= Aim of the task =
Among the records, which lines hold the word "issued"? Pick them out.

■ ■ ■ ■

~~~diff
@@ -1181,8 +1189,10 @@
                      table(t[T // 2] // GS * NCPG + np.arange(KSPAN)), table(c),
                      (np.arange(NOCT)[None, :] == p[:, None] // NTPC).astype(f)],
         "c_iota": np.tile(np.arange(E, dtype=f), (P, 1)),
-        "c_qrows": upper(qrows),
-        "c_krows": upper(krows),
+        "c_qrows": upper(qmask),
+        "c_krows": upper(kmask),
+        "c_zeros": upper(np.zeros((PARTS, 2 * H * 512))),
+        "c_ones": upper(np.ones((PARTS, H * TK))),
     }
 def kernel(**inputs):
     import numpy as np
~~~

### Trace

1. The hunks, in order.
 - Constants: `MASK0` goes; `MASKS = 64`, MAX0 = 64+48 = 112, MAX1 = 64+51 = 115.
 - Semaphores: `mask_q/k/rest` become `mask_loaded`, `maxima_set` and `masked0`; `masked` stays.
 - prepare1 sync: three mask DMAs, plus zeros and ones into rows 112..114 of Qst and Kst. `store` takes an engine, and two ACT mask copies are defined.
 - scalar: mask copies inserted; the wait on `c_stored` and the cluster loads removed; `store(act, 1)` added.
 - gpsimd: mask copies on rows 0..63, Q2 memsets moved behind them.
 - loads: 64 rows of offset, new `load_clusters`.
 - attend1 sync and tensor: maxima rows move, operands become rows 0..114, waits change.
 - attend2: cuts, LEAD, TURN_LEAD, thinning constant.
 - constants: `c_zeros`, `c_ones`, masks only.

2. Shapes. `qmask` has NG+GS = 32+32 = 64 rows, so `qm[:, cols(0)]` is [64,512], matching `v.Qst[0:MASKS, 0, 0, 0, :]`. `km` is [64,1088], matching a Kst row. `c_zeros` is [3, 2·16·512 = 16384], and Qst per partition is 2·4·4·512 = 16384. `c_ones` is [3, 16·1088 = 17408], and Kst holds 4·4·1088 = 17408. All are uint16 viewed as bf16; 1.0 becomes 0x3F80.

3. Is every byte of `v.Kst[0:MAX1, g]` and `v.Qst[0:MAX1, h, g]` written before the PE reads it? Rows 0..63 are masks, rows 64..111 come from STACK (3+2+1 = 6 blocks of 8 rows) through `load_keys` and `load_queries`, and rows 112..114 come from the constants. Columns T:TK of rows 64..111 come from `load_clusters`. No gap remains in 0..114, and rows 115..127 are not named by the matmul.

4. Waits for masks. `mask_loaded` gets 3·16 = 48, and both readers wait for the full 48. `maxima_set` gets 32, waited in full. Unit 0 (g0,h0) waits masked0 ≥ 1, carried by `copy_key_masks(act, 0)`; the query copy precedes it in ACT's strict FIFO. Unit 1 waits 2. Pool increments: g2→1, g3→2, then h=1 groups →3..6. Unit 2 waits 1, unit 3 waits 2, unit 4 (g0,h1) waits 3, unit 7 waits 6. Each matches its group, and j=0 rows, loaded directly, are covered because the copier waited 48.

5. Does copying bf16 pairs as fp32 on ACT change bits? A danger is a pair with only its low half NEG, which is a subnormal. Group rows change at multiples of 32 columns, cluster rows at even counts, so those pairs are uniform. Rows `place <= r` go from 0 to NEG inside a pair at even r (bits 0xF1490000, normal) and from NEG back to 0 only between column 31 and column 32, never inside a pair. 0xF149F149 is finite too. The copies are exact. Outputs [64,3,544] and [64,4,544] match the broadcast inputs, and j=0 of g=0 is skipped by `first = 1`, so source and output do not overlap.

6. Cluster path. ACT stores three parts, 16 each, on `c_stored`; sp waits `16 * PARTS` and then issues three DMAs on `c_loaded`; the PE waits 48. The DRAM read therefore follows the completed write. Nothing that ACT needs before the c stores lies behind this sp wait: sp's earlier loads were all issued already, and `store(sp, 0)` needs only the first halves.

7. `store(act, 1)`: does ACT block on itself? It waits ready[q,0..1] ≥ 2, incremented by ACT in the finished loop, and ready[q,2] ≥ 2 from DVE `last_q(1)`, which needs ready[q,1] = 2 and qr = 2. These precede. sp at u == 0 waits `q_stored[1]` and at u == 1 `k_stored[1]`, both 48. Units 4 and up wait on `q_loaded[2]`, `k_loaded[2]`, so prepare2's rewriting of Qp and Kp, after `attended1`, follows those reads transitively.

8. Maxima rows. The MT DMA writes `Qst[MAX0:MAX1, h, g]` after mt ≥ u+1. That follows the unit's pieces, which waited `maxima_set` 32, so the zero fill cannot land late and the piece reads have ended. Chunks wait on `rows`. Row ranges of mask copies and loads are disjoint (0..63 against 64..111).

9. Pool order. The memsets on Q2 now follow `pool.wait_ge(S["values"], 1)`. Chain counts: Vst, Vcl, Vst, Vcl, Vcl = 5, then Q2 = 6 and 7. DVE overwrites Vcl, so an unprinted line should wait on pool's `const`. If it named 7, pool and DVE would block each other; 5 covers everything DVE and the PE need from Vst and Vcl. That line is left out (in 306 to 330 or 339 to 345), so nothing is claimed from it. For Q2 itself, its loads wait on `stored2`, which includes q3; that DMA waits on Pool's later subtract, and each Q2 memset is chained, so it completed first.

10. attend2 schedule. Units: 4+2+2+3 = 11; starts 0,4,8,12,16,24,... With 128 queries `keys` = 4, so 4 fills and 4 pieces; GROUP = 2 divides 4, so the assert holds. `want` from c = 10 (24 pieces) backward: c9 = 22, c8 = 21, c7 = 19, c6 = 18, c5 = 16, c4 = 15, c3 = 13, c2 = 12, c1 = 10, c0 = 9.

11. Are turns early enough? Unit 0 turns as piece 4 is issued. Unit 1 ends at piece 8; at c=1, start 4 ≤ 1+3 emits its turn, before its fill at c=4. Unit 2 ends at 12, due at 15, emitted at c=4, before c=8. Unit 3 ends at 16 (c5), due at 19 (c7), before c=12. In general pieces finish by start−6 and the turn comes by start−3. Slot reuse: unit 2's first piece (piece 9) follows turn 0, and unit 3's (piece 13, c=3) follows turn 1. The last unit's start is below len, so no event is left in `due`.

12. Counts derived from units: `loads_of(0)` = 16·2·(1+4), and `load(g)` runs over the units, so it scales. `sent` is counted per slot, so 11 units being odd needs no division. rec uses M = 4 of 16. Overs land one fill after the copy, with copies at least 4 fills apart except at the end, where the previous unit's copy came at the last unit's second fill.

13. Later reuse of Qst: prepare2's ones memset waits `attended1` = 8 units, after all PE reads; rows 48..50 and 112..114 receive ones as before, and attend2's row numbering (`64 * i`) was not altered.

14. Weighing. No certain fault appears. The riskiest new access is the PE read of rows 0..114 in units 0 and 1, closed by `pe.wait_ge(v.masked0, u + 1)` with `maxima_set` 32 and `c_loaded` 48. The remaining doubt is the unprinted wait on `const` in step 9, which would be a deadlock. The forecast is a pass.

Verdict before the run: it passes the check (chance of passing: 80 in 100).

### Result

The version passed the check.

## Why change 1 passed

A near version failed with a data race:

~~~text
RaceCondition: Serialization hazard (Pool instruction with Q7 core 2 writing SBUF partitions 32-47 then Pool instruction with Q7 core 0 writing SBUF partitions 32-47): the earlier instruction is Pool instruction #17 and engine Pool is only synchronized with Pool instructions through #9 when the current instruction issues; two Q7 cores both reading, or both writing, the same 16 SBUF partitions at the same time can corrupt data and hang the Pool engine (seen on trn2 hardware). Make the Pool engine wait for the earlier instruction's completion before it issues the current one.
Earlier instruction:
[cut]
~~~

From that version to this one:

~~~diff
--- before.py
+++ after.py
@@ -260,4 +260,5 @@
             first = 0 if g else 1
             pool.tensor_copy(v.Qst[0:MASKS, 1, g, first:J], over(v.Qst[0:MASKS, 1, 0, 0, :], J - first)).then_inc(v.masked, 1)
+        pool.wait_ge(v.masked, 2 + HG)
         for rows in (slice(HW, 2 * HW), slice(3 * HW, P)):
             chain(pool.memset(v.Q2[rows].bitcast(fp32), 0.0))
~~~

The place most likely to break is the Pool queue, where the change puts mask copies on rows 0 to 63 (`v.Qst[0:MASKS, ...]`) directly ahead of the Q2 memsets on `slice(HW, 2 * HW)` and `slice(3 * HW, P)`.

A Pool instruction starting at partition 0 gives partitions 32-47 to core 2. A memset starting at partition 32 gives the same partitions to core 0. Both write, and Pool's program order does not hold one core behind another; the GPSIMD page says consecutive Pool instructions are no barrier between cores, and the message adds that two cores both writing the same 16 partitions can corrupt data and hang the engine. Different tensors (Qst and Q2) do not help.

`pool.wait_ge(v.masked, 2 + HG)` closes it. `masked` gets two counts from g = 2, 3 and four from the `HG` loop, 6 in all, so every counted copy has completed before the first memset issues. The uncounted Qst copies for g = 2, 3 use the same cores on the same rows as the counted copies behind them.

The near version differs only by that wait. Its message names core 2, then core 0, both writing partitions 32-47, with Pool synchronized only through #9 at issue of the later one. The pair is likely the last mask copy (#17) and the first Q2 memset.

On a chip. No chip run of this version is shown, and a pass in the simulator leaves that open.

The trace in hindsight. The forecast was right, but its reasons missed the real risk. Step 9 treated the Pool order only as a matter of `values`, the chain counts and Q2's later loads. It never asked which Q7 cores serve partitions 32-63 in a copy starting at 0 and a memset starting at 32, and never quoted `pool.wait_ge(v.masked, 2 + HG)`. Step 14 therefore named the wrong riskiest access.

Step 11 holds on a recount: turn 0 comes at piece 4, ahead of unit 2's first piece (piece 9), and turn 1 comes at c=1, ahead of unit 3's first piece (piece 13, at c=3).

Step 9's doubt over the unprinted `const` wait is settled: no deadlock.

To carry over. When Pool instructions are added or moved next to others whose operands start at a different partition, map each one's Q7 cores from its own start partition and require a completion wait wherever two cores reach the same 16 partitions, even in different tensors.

■ ■ ■ ■

= The answer =
6. Cluster path. ACT stores three parts, 16 each, on `c_stored`; sp waits `16 * PARTS` and then issues three DMAs on `c_loaded`; the PE waits 48. The DRAM read therefore follows the completed write. Nothing that ACT needs before the c stores lies behind this sp wait: sp's earlier loads were all issued already, and `store(sp, 0)` needs only the first halves.
11. Are turns early enough? Unit 0 turns as piece 4 is issued. Unit 1 ends at piece 8; at c=1, start 4 ≤ 1+3 emits its turn, before its fill at c=4. Unit 2 ends at 12, due at 15, emitted at c=4, before c=8. Unit 3 ends at 16 (c5), due at 19 (c7), before c=12. In general pieces finish by start−6 and the turn comes by start−3. Slot reuse: unit 2's first piece (piece 9) follows turn 0, and unit 3's (piece 13, c=3) follows turn 1. The last unit's start is below len, so no event is left in `due`.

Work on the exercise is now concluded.